There was a flap of activity outside and he swore as he bounced down the verandah stairs.
We laughed out loud.
‘I think I’d better take him home,’ I said.
‘Good idea.’
She leaned across the table and kissed my cheek. It was soft lips on stubbled skin, but it was so much more than that. It was supposed to be a kiss goodbye but it felt like a kiss hello. Bully moaned from the bottom of the steps.
I smiled and made it to the door myself before it dawned on me . . .
‘I don’t have a car. Mum and Dad took the ute to Melbourne.’
Tori didn’t hesitate. ‘Take mine, the keys are in it.’
‘I’ll stay in town tonight. Is that okay?’
‘Of course! Bring the car back in the morning? Before, say, eight-thirty?’
Bully wanted to stick his head out the window and sing more Madonna songs on the way to Splitters Creek. Who was I to argue with a tanked Bullant?
Twenty-four
Francis was ready for school when I made it to Hargate. I felt a bit guilty seeing him in his uniform. School had resumed a week before and I hadn’t called anyone to let them know that I was coming back. Eventually.

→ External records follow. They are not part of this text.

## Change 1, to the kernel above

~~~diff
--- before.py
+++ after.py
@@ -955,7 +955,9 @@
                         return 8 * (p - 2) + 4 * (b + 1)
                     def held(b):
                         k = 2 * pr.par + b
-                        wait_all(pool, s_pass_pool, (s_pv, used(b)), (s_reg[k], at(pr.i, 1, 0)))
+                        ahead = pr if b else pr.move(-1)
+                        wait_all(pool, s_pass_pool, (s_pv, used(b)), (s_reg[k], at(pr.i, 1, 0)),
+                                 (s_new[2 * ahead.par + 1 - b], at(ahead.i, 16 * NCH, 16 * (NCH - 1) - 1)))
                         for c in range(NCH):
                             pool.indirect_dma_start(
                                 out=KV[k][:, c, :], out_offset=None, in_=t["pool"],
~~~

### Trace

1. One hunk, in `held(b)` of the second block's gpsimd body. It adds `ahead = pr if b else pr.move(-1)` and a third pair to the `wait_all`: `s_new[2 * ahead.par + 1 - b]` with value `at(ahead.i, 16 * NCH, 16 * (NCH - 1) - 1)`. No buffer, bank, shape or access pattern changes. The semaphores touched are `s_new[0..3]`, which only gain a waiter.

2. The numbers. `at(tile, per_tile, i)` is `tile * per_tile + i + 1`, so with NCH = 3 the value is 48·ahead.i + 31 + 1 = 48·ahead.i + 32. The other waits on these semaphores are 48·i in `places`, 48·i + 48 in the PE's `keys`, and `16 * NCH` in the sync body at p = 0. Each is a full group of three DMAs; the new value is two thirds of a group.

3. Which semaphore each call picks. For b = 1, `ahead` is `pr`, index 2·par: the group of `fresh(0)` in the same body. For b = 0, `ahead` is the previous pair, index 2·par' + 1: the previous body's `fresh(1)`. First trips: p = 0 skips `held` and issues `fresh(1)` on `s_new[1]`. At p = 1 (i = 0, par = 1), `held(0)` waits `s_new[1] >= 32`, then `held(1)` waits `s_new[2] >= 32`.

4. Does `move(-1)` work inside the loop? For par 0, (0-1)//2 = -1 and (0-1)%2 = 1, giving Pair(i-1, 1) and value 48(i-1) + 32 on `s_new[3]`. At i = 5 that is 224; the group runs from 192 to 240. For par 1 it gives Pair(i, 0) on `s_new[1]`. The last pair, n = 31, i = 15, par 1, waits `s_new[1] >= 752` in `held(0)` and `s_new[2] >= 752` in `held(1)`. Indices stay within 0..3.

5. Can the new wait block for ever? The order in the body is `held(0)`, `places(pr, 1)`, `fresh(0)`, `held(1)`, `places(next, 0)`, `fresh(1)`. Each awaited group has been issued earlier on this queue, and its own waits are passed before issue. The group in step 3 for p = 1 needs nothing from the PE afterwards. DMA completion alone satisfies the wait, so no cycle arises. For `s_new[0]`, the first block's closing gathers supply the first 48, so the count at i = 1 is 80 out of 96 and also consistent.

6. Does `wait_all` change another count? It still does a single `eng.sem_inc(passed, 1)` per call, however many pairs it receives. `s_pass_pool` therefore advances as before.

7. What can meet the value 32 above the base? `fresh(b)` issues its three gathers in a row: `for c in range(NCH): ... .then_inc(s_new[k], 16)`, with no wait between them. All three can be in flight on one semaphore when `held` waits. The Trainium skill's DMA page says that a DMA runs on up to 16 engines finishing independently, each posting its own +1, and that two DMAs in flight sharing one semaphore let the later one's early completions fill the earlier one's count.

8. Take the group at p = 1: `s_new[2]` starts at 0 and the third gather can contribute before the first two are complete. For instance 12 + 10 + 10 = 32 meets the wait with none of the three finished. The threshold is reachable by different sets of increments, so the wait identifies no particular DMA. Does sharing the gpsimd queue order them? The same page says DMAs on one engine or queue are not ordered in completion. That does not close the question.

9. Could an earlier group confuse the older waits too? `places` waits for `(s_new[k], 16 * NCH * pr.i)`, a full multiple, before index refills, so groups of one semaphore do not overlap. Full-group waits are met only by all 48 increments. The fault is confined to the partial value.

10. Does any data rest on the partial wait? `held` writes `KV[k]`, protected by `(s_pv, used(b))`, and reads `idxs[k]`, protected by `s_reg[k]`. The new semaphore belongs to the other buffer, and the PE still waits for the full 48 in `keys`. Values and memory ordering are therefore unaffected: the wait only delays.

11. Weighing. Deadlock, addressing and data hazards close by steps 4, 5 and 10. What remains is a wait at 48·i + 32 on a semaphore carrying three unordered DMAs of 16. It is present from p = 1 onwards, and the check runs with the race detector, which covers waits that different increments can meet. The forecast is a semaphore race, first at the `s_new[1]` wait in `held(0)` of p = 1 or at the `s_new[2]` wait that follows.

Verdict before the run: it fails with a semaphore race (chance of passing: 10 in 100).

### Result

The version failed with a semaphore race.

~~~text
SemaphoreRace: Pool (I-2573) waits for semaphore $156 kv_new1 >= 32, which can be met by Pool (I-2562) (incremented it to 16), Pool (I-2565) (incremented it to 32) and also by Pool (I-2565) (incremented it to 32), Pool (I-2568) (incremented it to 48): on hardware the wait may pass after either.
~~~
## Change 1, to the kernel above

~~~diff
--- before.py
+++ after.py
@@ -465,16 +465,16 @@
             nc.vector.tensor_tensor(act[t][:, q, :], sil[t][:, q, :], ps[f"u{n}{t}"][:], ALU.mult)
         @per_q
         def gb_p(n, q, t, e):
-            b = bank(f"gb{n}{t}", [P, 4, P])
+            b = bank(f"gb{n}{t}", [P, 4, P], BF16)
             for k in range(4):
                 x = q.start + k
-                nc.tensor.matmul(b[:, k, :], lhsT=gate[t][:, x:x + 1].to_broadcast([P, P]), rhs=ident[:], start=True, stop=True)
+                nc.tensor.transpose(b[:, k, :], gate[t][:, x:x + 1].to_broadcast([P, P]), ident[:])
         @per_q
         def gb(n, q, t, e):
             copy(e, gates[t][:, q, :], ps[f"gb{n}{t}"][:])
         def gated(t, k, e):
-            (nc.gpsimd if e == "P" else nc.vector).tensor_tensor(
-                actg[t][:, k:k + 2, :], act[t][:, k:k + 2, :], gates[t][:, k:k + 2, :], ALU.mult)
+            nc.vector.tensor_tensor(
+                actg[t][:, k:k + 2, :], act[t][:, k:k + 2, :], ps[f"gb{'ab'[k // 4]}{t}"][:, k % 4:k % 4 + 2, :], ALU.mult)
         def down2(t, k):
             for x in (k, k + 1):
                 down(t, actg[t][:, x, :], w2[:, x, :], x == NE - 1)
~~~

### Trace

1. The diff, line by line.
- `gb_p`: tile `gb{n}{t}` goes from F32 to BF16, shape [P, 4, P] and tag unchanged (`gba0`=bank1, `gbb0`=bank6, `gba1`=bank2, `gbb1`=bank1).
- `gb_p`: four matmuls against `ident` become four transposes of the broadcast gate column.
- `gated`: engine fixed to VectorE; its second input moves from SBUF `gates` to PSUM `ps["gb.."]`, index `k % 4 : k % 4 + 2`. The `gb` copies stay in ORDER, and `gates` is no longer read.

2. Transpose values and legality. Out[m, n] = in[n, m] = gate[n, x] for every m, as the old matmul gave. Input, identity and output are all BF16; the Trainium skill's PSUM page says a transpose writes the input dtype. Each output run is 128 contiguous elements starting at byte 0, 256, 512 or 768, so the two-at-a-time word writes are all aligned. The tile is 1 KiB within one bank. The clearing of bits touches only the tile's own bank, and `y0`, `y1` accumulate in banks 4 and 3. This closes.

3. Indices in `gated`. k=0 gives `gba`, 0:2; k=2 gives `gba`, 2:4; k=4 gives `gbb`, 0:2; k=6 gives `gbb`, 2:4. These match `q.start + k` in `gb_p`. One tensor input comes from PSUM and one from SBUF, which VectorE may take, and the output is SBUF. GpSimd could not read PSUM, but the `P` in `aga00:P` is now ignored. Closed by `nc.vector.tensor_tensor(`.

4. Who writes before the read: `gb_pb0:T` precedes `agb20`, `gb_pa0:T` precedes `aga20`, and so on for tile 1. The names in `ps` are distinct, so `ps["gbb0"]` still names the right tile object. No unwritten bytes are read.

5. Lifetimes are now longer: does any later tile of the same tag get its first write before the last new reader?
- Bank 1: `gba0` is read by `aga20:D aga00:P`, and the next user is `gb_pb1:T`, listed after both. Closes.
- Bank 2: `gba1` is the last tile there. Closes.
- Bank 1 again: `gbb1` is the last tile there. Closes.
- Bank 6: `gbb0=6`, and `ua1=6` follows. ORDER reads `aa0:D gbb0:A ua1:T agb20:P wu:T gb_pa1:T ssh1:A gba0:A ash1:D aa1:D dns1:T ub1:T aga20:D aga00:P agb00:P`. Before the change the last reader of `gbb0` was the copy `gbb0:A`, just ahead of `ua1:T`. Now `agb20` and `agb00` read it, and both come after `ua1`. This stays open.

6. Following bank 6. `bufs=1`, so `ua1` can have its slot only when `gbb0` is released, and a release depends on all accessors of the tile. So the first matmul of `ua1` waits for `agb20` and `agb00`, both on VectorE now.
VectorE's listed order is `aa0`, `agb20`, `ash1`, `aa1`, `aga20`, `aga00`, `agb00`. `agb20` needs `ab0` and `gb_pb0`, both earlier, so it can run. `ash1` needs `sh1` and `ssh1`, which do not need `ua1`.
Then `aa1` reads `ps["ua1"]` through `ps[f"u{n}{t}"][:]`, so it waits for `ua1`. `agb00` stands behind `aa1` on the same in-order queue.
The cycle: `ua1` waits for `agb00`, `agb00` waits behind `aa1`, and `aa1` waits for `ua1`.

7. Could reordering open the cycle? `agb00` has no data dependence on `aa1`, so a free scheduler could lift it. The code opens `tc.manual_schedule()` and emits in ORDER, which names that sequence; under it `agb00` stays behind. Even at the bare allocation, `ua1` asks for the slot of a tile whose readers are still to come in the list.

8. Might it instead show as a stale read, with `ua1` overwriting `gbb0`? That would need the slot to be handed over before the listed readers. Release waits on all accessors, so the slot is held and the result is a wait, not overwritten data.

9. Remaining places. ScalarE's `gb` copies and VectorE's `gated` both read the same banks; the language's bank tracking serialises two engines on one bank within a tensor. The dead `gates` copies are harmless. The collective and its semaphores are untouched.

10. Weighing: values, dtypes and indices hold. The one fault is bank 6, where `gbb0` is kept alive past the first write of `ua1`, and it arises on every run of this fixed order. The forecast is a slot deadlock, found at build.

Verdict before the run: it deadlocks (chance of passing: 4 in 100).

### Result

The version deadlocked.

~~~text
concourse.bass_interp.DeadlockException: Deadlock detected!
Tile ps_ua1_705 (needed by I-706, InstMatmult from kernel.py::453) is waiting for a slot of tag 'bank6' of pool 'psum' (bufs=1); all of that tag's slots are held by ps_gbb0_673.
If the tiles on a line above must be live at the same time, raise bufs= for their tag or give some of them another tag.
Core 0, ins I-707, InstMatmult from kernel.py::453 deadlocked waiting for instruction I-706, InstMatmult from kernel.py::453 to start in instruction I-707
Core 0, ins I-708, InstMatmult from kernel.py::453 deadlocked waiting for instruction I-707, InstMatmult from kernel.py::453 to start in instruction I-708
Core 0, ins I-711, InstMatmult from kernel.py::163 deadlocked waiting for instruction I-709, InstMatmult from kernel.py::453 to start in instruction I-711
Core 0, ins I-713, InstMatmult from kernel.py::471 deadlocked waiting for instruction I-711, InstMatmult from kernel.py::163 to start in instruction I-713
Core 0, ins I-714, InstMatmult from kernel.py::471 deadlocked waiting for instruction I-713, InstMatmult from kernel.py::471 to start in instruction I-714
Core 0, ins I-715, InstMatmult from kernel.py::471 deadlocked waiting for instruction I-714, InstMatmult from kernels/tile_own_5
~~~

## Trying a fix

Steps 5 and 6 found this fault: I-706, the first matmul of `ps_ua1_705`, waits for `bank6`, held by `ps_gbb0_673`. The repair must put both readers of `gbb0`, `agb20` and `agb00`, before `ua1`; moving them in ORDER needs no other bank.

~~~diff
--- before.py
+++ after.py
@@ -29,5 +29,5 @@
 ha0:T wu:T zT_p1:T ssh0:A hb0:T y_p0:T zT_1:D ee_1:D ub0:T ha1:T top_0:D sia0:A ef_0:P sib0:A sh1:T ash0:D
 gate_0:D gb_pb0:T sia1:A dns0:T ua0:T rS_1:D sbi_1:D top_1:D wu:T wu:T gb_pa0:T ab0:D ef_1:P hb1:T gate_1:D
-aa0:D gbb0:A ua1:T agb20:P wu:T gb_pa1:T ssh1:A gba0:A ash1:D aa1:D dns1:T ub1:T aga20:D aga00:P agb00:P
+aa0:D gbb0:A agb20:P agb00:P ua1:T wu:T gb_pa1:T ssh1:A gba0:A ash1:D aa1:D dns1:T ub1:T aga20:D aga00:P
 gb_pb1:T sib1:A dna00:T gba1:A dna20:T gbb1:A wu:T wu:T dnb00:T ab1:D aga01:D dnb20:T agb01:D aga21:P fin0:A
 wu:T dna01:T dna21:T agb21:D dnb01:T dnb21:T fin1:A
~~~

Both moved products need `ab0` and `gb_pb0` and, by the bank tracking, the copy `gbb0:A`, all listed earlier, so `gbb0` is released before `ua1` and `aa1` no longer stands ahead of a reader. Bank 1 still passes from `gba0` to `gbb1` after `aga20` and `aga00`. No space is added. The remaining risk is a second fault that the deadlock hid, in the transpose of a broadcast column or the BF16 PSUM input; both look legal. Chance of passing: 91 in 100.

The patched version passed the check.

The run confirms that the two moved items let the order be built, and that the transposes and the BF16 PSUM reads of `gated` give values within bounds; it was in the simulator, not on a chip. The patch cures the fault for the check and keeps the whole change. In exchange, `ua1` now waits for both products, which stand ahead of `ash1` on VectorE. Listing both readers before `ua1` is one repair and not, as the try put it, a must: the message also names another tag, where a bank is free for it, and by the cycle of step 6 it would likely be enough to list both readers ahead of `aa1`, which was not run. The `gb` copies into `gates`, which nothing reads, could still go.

Tori looked tired and genuinely happy to see me. There was no morning after. She smiled and thanked me and kissed me hello like it really was the normal thing to do. Francis offered to make me some toast for breakfast, his mum nodding furiously at me over his shoulder.
‘With Vegemite?’ I asked.
‘Yep,’ Francis said. ‘Coming right up.’
Tori made coffee and we talked in private tones as Francis cooked up a storm. Well, a cloud. A small smoke cloud.
‘All right?’ I asked Tori.
‘Fine,’ she said. ‘Great, actually. Thanks.’
‘What? I didn’t do anything.’
‘Exactly,’ she whispered. ‘You didn’t have to.’
Francis scraped the burnt bits off my toast into the sink and lathered it up with butter and black stuff. I chomped at it and groaned approvingly.